From this latest April Fool’s Day statement from the LBMA and COMEX, we can only conclude that the LBMA is terrified that unallocated investors who have claims on LBMA bullion banks will line up to take allocation of gold in London, while the CME is terrified that COMEX futures contract holders will increasingly try to take physical delivery of gold in New York (not just delivery of warrants but actually withdrawing the gold bars out of the COMEX vaults).

London Gold Pool

Rewind to 1968, and the parallels between the modern bullion banking cartel dominating the LBMA and COMEX, and the central bank gold cartel of that era, are striking. Between late 1961 and March 1968, a cartel of central banks from the US and Europe ran a price manipulation scheme in London, aiming to keep the price of gold at $35 per ounce. They did this by constant intervention into the market, pooling their gold reserves to push down the gold price.

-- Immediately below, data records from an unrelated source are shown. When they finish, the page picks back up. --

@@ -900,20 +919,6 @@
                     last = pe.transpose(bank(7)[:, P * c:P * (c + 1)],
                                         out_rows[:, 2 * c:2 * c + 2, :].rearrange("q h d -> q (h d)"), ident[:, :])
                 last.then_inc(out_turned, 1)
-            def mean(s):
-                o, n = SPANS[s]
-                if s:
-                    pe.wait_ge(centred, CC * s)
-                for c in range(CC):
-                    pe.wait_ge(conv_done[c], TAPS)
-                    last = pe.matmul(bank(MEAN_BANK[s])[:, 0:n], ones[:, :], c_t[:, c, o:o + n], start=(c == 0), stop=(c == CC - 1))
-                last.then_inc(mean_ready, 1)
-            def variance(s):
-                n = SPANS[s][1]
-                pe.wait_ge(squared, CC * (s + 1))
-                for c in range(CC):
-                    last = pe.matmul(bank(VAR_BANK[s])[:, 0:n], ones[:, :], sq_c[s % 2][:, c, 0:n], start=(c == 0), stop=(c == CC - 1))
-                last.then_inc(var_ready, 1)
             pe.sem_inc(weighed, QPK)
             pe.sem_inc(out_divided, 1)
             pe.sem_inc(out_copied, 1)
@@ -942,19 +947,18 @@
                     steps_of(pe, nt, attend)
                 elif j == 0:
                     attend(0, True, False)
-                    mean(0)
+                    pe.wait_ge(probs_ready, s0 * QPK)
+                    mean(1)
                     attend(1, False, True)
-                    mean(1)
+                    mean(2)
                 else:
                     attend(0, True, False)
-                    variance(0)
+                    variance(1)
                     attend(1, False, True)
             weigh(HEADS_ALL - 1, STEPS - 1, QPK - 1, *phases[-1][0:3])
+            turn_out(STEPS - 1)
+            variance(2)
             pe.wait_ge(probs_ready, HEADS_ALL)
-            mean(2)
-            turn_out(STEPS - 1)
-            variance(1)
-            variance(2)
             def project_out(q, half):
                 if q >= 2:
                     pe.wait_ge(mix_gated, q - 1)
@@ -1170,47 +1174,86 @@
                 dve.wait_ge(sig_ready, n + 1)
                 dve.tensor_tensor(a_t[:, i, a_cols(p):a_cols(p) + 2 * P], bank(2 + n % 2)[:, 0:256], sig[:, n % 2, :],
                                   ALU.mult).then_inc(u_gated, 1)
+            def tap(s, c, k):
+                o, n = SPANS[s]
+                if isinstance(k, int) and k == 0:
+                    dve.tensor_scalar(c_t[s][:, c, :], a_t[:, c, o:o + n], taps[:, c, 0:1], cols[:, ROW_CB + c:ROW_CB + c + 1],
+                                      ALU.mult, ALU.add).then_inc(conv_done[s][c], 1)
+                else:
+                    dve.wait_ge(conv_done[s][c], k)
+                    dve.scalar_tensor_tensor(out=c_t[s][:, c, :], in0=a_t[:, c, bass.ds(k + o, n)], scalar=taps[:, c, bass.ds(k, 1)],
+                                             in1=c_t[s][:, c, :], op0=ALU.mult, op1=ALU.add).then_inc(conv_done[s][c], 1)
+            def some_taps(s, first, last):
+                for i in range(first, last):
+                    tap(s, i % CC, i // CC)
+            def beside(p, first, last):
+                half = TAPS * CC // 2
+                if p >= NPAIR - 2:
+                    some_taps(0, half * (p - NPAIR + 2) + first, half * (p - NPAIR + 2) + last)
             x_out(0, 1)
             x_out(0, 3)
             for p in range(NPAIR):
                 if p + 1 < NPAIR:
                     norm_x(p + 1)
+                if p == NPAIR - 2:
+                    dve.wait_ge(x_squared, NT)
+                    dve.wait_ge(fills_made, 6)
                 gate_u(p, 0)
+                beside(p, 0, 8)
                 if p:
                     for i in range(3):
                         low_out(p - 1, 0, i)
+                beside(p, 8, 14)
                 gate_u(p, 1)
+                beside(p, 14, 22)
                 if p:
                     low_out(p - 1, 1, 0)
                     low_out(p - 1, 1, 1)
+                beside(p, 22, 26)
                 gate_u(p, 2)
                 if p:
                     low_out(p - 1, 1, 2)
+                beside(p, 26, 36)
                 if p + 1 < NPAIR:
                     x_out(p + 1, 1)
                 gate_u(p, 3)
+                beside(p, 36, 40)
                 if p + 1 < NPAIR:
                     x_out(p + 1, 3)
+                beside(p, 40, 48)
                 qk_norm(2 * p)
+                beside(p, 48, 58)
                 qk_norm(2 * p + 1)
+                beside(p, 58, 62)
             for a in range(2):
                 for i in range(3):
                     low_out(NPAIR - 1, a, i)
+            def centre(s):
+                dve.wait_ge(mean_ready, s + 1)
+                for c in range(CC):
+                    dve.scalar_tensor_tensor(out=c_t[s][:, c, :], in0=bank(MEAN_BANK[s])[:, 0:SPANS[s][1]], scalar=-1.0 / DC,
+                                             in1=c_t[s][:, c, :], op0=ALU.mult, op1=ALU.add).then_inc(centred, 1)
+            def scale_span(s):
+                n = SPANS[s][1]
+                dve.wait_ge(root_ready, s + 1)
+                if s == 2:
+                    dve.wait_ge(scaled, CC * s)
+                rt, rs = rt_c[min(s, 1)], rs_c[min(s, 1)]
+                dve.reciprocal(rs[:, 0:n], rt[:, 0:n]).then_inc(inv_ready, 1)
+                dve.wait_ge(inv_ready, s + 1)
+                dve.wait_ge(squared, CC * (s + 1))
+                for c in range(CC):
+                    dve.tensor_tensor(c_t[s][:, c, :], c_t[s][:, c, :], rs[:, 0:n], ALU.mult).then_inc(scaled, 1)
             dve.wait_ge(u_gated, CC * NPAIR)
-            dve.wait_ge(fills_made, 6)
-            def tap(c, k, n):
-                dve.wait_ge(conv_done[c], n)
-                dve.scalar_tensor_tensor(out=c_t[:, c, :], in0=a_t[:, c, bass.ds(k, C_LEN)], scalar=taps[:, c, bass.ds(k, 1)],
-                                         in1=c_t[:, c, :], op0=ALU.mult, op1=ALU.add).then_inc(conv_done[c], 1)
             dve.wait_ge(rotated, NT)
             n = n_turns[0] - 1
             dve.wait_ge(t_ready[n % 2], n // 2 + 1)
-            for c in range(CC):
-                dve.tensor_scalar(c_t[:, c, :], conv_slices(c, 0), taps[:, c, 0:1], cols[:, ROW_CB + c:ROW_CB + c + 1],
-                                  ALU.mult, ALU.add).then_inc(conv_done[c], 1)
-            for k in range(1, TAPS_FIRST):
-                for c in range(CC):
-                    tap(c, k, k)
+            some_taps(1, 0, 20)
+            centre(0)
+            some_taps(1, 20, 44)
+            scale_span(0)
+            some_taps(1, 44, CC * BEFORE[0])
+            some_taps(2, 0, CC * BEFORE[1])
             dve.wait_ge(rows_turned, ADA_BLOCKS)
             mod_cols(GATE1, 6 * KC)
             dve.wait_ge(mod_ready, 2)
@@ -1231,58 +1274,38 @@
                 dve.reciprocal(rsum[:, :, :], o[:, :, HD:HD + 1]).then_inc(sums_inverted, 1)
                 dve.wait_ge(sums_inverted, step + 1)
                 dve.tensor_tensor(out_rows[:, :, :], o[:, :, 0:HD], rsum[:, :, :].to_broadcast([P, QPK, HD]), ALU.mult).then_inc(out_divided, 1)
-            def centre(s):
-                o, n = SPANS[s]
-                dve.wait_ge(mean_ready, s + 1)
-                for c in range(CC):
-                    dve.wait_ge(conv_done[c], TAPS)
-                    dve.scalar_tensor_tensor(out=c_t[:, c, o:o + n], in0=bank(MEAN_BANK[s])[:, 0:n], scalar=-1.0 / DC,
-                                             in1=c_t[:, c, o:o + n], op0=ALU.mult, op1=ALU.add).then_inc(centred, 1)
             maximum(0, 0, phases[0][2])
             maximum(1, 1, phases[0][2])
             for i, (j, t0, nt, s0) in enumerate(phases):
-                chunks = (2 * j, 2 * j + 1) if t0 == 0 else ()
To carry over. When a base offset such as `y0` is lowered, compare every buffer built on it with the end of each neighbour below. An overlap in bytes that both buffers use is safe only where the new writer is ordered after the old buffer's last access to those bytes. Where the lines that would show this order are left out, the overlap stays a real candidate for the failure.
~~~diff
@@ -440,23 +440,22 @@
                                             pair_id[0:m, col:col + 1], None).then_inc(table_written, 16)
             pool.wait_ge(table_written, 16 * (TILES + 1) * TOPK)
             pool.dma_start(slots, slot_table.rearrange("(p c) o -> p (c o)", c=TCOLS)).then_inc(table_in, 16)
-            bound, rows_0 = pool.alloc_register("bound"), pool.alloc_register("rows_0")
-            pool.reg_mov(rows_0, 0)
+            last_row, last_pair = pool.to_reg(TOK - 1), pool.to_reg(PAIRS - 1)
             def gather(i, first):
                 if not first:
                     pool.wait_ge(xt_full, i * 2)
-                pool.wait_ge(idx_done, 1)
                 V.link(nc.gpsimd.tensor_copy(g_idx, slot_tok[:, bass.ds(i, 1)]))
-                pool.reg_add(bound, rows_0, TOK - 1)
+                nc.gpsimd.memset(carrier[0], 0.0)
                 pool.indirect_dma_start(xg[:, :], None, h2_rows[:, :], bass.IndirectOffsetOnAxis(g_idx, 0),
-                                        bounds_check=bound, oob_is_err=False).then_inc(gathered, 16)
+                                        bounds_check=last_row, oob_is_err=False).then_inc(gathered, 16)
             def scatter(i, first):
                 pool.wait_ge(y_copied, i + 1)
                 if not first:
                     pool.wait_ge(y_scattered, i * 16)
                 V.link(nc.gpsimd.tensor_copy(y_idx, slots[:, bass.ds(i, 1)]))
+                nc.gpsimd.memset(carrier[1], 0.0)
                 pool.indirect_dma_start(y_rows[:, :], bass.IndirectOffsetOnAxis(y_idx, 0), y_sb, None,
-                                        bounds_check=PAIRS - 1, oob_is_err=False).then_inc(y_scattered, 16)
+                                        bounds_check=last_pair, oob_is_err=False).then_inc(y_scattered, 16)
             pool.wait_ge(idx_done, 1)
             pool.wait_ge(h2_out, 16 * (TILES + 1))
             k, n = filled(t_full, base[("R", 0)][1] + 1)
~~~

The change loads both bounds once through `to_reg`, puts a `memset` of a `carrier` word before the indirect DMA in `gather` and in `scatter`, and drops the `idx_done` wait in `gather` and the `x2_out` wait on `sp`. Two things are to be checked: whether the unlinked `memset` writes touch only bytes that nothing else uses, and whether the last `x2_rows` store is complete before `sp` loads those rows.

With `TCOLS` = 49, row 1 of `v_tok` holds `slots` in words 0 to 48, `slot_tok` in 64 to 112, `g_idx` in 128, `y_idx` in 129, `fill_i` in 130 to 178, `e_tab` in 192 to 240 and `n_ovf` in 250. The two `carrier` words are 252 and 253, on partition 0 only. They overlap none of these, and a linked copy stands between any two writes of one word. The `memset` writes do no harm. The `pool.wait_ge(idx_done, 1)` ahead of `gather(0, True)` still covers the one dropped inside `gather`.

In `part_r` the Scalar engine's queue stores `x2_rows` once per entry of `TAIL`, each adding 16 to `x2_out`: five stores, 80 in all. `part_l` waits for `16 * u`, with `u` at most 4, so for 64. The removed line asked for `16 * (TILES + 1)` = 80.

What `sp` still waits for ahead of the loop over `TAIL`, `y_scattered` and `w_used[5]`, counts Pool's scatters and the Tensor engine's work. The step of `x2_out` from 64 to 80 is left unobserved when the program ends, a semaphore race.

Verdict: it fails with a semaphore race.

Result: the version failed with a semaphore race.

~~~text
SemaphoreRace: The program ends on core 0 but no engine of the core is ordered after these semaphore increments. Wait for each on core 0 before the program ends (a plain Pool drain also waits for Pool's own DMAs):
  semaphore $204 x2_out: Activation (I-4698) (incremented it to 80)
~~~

Conceived and coordinated at the Bank for International Settlements (BIS) in Switzerland by the G10 central bank governors of that time, the dirty work of actual gold market intervention was done by the Pool’s agent, the Bank of England gold trading desk in London.

The syndicate, known as the London Gold Pool, was successful until it wasn’t, with the beginning of the end in early March 1968 as the huge run on gold became a tidal wave in the presence of sterling and US dollar weakness. On 10 March 1968, a Sunday, the consortium released a statement claiming that: “the London Gold Pool reaffirm their determination to support the pool at a fixed price of $35 per ounce”. At the same time, Fed chairman William McChesney Martin even vowed that the US would defend the Pool “to the last ingot”.

The Pool then continued to airlift hundreds of tonnes of gold bars from the US Treasury’s Fort Knox in Kentucky to RAF Mildenhall, as they had been doing since the previous November which they dumped into the London market for the rest of the week (March 11 -14). With all the Good Delivery Gold from Fort Knox siphoned off to the market (the buyers of the gold were actually a consortium of European merchant banks), it was left to NM Rothschild to feign surprise and convince the Bank of England and NY fed to pull the plug, and the London Gold Pool collapsed on the evening of 14 March 1968, ushering in an era of free market gold prices.

The moral of that story and the lessons that we can learn are simple – don’t believe the pronouncements of the powers that be in the London and US gold markets, especially during a crisis. In March 1968, during the last days of the London Gold Pool, as the central bank cartel ship began to sink, theystodd steadfast in denials that anything was amiss, brazenly saying that “the London Gold Pool reaffirm their determination to support the pool."

This time around, with their hollow claims about “healthy stocks of gold in London and New York”, and that the “LBMA has offered its support to CME Group”, the names may have changed but the denial strategy remains the same. It therefore seems that while history doesn’t repeat itself, it still often rhymes.